■ **Stored items**

══════════════════════════════

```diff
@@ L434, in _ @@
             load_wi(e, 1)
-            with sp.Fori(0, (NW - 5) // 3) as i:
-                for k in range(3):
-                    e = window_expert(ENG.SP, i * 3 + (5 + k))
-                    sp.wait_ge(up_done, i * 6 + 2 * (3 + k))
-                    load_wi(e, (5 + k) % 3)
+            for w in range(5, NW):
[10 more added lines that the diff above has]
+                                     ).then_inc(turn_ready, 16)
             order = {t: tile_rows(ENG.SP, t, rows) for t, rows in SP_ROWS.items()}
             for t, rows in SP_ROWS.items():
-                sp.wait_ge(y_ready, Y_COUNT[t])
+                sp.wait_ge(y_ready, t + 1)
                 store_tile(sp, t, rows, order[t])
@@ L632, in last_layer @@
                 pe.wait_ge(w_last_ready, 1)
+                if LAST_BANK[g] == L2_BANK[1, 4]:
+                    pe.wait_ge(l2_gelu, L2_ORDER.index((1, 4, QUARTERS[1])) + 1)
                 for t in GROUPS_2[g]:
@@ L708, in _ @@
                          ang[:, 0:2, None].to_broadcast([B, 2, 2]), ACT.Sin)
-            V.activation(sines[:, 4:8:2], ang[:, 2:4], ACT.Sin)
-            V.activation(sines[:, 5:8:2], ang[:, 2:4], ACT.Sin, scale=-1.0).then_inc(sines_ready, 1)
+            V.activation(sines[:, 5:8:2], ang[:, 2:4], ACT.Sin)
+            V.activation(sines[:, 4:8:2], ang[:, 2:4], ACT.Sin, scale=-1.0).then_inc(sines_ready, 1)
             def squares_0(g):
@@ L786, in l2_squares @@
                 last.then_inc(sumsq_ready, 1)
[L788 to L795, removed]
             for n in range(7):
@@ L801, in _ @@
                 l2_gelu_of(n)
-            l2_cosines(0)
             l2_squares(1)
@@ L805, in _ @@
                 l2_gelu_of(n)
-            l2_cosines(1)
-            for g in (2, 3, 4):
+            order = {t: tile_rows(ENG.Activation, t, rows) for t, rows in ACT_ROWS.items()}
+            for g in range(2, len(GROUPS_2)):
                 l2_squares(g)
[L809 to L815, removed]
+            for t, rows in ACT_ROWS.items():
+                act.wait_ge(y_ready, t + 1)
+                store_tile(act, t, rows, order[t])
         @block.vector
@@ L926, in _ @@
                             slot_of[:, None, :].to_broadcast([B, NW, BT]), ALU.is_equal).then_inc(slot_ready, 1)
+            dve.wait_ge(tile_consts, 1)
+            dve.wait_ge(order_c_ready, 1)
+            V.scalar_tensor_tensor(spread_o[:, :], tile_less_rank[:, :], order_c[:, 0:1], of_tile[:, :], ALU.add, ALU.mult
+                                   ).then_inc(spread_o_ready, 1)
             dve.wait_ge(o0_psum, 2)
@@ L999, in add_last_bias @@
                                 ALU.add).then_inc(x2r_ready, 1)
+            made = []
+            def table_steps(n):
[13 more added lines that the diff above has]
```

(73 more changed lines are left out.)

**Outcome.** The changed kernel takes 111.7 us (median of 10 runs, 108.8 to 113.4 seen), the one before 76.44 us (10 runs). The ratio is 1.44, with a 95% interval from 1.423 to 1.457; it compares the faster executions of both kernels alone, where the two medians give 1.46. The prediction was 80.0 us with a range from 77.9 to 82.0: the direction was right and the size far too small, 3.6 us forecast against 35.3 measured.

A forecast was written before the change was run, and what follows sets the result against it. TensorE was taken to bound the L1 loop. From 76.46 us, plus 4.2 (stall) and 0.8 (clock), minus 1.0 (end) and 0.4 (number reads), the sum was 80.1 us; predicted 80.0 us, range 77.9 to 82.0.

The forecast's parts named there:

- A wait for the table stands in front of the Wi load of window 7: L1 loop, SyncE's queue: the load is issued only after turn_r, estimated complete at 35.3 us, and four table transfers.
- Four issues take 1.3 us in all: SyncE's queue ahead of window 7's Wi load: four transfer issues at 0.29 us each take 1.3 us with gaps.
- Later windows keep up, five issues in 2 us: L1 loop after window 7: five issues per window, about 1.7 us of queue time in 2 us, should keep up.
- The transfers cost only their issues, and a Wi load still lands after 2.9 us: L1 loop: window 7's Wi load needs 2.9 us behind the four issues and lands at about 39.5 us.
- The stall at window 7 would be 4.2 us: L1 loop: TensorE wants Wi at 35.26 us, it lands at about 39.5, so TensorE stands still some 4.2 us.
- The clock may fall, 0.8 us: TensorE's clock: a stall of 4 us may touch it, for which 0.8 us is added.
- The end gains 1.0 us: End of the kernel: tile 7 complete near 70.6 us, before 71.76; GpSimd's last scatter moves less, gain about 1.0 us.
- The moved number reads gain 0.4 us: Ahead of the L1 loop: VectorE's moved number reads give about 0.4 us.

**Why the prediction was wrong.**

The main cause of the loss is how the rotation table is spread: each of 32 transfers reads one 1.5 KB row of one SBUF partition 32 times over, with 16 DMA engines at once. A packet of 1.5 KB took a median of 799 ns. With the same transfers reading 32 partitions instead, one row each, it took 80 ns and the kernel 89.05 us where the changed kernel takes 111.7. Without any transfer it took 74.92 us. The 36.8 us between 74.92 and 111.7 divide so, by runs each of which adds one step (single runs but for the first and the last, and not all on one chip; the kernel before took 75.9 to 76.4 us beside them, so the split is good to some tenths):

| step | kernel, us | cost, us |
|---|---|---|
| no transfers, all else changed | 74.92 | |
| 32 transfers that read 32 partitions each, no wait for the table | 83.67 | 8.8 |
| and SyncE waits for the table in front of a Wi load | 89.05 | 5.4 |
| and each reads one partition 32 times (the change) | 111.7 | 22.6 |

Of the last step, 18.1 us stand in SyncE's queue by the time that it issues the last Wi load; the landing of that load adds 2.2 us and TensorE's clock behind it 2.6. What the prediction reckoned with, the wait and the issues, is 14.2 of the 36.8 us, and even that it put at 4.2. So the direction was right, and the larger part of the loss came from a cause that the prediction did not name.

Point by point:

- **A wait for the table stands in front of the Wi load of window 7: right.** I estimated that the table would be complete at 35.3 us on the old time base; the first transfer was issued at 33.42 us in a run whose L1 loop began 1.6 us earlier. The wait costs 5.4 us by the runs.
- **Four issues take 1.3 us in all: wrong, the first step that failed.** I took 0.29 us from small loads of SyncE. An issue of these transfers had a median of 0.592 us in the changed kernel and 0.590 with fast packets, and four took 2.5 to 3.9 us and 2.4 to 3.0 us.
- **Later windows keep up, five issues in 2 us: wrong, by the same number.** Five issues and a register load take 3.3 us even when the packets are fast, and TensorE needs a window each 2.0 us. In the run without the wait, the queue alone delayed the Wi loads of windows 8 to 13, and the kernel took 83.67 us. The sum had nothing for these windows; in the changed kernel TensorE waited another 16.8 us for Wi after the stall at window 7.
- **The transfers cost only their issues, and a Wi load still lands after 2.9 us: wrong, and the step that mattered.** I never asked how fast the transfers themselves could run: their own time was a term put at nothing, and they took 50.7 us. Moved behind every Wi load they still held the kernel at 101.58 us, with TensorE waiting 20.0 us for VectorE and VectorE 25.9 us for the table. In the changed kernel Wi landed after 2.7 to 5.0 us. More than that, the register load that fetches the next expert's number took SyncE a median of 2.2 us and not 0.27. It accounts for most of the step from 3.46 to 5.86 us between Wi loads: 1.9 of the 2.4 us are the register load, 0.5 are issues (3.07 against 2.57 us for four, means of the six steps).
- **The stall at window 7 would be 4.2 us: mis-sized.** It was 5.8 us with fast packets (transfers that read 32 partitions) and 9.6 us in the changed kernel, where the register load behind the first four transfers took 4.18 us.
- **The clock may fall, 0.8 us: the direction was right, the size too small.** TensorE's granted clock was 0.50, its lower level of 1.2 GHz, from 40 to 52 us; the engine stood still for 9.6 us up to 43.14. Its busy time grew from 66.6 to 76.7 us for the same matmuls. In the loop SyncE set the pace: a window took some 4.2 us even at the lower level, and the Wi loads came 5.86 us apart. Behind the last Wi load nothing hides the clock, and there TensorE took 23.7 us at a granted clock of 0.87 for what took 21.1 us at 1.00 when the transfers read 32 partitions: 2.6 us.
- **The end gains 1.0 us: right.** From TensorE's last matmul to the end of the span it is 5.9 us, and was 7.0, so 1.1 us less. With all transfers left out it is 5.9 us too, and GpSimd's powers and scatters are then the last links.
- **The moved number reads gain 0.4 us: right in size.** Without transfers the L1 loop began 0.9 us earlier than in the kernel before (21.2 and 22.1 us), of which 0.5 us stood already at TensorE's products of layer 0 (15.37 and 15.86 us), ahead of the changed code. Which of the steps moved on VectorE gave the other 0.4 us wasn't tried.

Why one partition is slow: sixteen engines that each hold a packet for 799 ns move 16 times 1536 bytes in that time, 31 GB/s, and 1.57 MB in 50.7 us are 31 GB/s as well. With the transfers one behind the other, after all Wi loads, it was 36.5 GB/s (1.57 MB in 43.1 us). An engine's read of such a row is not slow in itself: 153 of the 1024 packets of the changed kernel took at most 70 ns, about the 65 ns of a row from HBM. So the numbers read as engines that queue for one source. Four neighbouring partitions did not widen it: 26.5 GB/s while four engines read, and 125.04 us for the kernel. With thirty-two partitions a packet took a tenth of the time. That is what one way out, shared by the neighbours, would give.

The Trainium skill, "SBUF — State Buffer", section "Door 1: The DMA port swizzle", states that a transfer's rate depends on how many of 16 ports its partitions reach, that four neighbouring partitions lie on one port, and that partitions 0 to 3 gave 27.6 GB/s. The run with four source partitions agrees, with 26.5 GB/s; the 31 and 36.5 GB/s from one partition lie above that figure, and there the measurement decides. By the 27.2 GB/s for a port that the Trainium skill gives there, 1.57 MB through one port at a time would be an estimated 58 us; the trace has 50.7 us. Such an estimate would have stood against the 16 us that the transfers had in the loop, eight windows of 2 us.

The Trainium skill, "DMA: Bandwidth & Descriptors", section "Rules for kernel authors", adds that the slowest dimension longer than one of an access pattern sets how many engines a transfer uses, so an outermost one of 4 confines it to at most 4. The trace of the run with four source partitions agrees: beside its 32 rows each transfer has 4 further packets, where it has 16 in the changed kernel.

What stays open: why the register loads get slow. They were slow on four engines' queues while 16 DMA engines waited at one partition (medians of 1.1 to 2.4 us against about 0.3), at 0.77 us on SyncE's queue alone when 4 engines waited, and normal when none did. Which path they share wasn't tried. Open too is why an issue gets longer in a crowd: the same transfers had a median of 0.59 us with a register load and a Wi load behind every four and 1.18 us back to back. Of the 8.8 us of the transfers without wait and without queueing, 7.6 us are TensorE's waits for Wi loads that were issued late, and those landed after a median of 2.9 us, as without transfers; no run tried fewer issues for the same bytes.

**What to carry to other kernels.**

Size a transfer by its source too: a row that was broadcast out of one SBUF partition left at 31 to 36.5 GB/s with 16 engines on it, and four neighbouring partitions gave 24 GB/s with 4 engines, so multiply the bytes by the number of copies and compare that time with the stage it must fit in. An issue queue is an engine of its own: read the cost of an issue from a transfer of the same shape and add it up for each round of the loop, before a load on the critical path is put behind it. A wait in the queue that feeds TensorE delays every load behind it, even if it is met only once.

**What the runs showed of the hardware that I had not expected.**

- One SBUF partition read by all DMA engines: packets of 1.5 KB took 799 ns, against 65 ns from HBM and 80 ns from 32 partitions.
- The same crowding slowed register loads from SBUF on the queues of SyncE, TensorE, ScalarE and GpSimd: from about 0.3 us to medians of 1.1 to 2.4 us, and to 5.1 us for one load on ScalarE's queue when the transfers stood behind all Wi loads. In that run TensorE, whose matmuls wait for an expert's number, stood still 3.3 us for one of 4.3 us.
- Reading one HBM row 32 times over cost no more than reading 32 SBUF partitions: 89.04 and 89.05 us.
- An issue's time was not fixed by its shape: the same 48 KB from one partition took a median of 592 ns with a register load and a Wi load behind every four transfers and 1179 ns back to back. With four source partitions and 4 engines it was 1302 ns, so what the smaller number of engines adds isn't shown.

══════════════════════════════

■ **AIM OF THE EXERCISE**
Each line above from the one with "(73 more changed lines are left out.)" up to and including the one with "against 35.3 measured." must be set down exactly, and no line outside that span may appear.

■ **TASK RESPONSE**
(73 more changed lines are left out.)

**Outcome.** The changed kernel takes 111.7 us (median of 10 runs, 108.8 to 113.4 seen), the one before 76.44 us (10 runs). The ratio is 1.44, with a 95% interval from 1.423 to 1.457; it compares the faster executions of both kernels alone, where the two medians give 1.46. The prediction was 80.0 us with a range from 77.9 to 82.0: the direction was right and the size far too small, 3.6 us forecast against 35.3 measured.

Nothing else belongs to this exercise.